Бессмысленно упрекать тех авторов, творчество которых исследует Шарлотта Краус, в том, что их сочинения противоречат исторической действительности. Однако порой «зазор» между этой действительностью и литературными текстами оказывается так велик, что вызывает изумление. Вот любопытный пример: в 1852 году Полен Нибуайе выпустил роман «Элим, история русского поэта» (25 лет спустя он переиздал его под названием «Роман русского князя»). Краус подробно анализирует сюжет этого сочинения, изобилующий типично «романическими» перипетиями. Имя заглавного героя она считает анаграммой имени «Эмиль» (герой романа был воспитан именно так, как рекомендовал в своем «Эмиле» Жан-Жак Руссо) и явно считает этого самого Элима/Эмиля плодом фантазии Нибуайе. Между тем князь Элим существовал на самом деле; это князь Элим Петрович Мещерский (1808#1844) – поэт, дипломат, переводчик, много лет проживший во Франции, корреспондент российского Министерства народного просвещения в Париже, вдохновенно внушавший французам идеальные представления о России. Другое дело, что этого вполне реального идеолога и литератора, мужа не менее реальной Варвары Степановны Жихаревой, трудно узнать в любовнике романтической Марии, которая сначала становится жертвой коварного ростовщика, а затем умирает, на манер шекспировской Джульетты, подле гроба  своего возлюбленного. Литература и жизнь разошлись здесь так далеко, что исследовательница вымысла не разглядела за литературным персонажем реального прототипа, которому, между прочим, известный французский филолог Андре Мазон в 1964 году посвятил целую книгу, в которой, среди прочего, ссылается и на сочинение Нибуайе[6].

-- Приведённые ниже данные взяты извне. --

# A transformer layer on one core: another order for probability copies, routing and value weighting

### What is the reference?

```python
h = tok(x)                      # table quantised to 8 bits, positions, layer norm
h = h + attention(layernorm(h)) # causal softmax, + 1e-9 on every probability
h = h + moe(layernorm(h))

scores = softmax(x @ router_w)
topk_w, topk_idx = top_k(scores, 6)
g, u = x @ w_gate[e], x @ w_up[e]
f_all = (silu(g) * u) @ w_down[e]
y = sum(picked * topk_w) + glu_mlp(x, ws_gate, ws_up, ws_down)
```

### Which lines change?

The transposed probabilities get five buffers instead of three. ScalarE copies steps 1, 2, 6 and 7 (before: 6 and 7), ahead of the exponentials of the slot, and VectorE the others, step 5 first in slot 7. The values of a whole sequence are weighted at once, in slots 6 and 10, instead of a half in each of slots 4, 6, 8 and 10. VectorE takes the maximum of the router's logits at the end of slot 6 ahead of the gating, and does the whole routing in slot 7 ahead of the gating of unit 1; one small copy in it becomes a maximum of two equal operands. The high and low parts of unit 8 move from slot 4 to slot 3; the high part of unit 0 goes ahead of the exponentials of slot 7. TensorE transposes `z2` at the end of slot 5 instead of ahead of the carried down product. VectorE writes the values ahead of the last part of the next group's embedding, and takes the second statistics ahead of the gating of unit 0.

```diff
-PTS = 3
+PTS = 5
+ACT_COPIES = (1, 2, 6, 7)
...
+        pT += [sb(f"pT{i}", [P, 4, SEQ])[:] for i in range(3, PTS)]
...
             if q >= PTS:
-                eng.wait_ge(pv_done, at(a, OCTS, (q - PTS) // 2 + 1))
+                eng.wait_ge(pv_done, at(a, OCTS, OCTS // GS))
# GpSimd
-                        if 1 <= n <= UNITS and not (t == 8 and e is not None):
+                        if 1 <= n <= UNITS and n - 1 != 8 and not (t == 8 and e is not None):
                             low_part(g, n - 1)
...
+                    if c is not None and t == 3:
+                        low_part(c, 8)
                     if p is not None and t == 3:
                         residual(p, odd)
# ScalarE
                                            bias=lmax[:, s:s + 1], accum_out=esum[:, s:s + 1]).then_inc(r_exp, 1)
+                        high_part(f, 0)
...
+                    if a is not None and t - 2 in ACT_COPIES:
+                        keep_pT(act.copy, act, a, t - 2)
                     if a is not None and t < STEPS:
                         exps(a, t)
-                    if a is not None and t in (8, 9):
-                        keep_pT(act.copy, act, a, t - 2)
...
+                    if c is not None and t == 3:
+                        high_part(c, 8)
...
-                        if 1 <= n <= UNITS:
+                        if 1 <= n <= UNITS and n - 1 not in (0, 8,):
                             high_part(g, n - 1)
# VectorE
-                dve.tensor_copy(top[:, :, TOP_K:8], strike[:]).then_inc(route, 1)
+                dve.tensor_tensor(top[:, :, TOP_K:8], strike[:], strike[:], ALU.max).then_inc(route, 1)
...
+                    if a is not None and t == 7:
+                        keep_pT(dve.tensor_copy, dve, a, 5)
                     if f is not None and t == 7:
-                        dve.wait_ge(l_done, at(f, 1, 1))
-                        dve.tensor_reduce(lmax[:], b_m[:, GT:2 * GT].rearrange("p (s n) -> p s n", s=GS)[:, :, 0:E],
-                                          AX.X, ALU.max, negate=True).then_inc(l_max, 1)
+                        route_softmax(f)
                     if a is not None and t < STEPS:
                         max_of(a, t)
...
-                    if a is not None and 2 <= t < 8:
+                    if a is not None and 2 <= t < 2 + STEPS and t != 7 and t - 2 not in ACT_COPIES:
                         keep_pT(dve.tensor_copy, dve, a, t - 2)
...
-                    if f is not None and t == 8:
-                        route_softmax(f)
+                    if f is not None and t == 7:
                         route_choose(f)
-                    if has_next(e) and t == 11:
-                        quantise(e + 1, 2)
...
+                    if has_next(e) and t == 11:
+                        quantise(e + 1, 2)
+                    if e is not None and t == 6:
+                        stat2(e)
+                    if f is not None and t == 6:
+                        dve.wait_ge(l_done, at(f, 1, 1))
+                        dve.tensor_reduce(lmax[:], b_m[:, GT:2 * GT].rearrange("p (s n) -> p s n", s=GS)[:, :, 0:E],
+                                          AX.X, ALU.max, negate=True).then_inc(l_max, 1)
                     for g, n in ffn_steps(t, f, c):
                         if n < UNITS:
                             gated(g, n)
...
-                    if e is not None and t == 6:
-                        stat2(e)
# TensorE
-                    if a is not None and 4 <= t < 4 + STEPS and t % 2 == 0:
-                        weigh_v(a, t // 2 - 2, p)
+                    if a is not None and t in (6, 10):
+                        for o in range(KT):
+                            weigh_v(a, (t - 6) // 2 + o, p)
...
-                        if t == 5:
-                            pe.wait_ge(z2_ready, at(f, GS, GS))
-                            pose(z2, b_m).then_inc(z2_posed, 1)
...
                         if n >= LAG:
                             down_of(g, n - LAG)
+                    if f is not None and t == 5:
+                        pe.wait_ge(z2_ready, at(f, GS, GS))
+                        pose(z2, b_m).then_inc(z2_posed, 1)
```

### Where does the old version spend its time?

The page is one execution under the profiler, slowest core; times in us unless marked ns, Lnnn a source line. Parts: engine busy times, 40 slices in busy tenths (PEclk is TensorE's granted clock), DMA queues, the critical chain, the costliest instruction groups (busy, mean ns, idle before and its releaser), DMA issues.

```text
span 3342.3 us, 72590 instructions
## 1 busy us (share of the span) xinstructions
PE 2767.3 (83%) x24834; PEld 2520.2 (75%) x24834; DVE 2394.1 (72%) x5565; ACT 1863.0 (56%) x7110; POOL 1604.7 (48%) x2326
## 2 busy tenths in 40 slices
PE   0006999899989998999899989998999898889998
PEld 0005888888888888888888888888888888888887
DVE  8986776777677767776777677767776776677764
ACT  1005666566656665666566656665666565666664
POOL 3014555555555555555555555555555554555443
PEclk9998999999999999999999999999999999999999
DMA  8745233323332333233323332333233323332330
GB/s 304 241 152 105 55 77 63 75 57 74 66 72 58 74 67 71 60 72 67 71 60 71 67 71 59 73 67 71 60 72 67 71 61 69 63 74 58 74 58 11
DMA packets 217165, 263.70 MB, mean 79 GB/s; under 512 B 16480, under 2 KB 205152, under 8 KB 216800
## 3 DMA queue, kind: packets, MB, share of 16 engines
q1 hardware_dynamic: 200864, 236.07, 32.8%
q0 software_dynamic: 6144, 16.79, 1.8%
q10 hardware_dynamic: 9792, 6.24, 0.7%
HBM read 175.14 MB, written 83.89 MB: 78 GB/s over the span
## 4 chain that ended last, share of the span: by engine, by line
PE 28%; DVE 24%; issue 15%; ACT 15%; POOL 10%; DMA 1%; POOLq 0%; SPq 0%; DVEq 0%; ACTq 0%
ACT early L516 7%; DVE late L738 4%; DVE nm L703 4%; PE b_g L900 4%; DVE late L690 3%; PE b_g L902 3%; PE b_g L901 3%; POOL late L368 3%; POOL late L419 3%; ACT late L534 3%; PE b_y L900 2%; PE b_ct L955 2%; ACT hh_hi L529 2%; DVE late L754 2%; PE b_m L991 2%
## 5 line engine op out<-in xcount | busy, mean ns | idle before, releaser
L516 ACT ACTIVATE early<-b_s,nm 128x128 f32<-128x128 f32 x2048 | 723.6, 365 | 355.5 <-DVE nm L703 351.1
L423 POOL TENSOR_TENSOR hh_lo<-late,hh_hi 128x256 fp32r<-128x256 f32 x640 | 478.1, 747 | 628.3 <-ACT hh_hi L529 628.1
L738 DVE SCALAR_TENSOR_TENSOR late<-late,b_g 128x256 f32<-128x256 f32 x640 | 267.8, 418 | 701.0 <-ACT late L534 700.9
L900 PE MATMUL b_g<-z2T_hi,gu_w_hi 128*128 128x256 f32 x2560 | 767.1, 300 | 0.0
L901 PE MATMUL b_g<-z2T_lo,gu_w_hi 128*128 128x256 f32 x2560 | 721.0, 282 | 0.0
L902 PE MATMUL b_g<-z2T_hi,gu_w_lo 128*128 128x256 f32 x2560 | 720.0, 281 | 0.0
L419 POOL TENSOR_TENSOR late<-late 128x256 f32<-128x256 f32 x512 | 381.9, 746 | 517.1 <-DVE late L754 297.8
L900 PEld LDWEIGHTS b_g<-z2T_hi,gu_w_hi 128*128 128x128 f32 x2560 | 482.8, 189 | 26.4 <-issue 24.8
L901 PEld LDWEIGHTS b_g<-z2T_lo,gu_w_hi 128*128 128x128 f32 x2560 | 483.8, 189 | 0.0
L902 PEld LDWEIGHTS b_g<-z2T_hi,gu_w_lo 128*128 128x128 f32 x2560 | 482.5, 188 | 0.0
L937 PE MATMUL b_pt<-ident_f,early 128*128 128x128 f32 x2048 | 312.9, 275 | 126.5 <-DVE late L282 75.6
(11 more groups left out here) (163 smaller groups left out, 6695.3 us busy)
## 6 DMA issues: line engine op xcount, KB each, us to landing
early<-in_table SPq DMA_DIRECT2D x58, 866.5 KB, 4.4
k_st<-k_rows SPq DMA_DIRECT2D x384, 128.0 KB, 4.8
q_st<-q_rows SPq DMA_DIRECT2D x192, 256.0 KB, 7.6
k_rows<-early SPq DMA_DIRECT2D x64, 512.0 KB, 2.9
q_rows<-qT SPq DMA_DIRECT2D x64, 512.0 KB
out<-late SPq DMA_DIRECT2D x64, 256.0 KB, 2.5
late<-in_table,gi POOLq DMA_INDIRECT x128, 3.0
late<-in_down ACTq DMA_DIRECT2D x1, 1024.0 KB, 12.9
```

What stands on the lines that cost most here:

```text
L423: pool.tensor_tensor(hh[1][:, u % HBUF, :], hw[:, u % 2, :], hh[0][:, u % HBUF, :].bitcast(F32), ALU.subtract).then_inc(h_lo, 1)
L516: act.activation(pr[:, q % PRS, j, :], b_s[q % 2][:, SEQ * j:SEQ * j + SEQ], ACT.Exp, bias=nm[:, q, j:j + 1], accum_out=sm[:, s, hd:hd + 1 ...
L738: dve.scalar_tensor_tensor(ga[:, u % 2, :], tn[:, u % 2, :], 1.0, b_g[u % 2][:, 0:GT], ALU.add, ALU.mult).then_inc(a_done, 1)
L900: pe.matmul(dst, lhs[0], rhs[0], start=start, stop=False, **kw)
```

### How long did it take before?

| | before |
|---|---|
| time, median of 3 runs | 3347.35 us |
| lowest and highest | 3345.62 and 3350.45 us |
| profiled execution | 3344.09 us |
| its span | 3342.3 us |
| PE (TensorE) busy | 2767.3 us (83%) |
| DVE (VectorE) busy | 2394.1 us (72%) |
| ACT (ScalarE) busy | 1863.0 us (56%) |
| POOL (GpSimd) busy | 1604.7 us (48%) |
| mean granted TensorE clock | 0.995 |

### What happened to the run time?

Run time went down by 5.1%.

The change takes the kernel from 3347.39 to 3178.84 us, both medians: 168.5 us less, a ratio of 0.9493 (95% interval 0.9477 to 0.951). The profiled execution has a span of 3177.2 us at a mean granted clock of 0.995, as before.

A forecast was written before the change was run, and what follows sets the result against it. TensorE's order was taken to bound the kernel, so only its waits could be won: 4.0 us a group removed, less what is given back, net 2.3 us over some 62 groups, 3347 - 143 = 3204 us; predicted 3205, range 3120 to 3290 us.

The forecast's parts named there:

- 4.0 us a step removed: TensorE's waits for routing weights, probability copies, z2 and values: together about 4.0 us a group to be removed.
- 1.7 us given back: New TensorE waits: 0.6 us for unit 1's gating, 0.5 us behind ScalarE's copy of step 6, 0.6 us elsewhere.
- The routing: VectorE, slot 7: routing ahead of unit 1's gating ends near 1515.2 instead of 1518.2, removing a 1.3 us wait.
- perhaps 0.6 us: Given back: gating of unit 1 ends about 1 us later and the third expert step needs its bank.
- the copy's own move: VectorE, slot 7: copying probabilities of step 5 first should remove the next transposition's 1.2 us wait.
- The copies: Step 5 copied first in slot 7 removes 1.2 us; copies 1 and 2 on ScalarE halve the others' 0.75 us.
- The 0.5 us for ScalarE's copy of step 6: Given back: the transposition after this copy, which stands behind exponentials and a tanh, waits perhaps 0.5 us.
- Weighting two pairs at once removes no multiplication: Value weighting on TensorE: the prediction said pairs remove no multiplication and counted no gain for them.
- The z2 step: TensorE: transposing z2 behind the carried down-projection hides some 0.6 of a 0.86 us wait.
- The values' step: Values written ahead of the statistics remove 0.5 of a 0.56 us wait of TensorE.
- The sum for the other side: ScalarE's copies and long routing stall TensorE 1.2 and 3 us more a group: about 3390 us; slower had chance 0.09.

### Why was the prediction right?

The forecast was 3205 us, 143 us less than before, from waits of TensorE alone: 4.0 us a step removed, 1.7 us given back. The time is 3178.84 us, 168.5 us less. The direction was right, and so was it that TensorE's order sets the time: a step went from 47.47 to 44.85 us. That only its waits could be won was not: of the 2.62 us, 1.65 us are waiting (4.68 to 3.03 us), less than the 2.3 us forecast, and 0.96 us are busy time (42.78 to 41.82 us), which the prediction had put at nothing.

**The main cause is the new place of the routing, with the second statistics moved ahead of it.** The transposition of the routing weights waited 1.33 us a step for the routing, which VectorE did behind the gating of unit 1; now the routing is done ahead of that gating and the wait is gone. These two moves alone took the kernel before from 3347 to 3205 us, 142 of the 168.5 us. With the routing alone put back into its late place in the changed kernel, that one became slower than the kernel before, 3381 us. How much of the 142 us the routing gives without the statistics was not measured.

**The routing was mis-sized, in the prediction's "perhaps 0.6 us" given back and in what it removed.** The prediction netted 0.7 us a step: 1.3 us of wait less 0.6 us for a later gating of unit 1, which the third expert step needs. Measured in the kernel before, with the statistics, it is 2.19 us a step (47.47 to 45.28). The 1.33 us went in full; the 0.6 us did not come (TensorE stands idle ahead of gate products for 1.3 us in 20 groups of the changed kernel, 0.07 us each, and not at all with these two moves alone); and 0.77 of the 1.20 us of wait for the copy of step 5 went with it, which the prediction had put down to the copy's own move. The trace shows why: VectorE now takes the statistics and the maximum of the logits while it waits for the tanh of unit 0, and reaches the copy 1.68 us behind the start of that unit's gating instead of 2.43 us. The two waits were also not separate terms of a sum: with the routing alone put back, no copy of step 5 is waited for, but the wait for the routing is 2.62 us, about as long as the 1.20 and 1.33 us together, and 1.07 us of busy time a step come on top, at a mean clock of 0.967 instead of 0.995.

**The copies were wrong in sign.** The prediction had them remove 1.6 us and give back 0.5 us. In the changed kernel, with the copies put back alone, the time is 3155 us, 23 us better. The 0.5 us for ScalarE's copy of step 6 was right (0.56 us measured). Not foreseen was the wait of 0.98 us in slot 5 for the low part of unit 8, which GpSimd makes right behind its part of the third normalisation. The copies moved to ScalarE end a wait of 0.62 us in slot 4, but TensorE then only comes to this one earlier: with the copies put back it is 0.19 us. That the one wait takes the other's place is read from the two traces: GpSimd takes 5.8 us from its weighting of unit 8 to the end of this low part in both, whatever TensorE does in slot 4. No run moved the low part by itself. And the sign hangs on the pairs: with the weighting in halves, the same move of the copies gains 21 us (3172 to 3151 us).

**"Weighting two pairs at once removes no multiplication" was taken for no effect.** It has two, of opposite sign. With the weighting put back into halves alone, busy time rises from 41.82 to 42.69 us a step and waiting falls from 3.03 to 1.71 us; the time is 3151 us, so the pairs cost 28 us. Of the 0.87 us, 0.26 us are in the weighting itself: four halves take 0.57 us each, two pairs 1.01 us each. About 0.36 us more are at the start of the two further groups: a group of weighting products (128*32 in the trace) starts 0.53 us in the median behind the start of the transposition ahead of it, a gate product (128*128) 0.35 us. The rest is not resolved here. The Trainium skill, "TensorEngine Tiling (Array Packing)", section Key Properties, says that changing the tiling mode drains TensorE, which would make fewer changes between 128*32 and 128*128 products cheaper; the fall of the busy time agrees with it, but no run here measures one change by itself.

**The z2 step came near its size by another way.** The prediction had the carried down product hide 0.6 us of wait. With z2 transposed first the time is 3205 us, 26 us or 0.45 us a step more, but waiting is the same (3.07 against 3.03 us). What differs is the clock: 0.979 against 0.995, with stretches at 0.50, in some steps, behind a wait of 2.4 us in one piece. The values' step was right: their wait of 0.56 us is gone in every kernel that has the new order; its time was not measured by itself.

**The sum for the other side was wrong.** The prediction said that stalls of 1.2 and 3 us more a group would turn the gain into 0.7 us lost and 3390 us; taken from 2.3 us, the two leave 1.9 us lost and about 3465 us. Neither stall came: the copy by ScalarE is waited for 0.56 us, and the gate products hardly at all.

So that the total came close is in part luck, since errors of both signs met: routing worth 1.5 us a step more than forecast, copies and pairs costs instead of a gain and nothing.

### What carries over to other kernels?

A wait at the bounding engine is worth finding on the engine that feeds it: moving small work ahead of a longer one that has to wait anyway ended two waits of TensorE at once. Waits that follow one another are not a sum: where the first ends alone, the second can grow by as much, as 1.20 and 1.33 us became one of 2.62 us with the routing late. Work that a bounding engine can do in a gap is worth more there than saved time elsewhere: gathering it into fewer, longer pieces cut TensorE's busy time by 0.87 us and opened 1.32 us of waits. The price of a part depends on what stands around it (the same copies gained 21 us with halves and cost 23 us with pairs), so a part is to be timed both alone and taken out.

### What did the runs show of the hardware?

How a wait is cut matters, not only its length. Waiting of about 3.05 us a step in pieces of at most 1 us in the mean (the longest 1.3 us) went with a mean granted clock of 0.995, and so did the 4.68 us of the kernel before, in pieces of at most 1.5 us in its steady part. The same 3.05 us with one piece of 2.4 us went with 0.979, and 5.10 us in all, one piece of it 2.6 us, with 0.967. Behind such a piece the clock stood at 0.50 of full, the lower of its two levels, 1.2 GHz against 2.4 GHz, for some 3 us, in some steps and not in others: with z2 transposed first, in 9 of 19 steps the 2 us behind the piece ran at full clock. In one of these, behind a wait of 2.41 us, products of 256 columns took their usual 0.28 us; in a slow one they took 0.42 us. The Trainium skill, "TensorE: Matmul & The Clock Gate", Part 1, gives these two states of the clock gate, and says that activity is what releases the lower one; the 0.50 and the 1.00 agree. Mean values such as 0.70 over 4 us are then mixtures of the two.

Традиция предписывает искать ответ на вопрос: что знали французы о России? – в исторических трудах, с которыми они могли познакомиться. Однако когда встречаешь очередного уроженца Франции, мечтательно говорящего: «В детстве я прочел роман Жюля Верна «Михаил Строгов» и с тех пор полюбил русские степи», начинаешь подозревать, что на формирование образа России (или русского мифа) в сознании французов изящная словесность оказывала и оказывает влияние едва ли не большее, чем сочинения историков. Знакомство с книгой Шарлотты Краус эти подозрения существенно укрепляет. 



[1] Именно тексты такого рода легли в основу специального номера ОЗ «Россия как другой» (2007, № 5).

[2] Фамилия эта вообще, по-видимому, приглянулась французским беллетристам; в другом романе выведены чисто русские помещики братья Маниловичи…

[3] Abastado C. Mythes et rituels de l'écriture. Bruxelles, 1979. P. 20.

[4] Сталь Ж. Десять лет в изгнании. М., 2003. С. 210.

[5] Об этом растительном барашке см.: Мерво М. К истории одного мифа: баранец//Пинакотека. 2001. № 13/14. С. 120#126.

[6] Cм.: Mazon A. Deux Russes écrivains français. P., 1964.